== Exercise directions ==
Look through the entries below. Say how many lines include "issue", with nothing added.

•••

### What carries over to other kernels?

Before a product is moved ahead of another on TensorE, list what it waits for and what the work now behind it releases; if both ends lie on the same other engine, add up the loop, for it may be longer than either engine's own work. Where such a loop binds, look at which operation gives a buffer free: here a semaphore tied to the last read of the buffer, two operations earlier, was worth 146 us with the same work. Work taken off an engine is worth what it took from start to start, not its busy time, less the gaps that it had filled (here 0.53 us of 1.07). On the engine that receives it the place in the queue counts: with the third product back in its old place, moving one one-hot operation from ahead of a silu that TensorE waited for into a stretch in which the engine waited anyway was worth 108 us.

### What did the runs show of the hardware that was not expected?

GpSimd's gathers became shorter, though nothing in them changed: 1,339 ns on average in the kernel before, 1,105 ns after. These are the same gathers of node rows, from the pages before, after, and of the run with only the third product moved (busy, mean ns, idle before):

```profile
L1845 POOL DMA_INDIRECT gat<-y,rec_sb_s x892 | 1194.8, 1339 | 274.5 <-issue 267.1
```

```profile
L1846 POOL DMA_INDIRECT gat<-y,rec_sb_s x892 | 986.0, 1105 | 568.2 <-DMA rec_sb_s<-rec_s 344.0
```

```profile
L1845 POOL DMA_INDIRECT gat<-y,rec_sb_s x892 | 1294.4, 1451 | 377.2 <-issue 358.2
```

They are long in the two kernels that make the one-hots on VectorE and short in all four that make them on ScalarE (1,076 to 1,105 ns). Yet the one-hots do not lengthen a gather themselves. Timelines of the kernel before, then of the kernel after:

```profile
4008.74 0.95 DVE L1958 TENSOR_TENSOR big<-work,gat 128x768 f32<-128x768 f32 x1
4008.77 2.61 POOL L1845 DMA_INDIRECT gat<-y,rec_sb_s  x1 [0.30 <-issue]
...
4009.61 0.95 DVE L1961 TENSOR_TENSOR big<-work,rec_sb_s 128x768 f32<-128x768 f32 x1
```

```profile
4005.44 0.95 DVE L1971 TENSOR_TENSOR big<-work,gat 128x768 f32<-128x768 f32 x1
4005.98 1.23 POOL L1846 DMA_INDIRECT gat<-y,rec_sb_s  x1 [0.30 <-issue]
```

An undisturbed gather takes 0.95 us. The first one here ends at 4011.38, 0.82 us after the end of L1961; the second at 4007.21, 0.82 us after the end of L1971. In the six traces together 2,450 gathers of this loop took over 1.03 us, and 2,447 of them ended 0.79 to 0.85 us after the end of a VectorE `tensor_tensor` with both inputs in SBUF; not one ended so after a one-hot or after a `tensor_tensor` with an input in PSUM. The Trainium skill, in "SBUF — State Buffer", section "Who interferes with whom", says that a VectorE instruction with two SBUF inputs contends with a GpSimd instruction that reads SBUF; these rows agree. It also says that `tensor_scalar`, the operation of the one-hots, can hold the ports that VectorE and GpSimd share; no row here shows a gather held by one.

•••

== Exercise result ==
4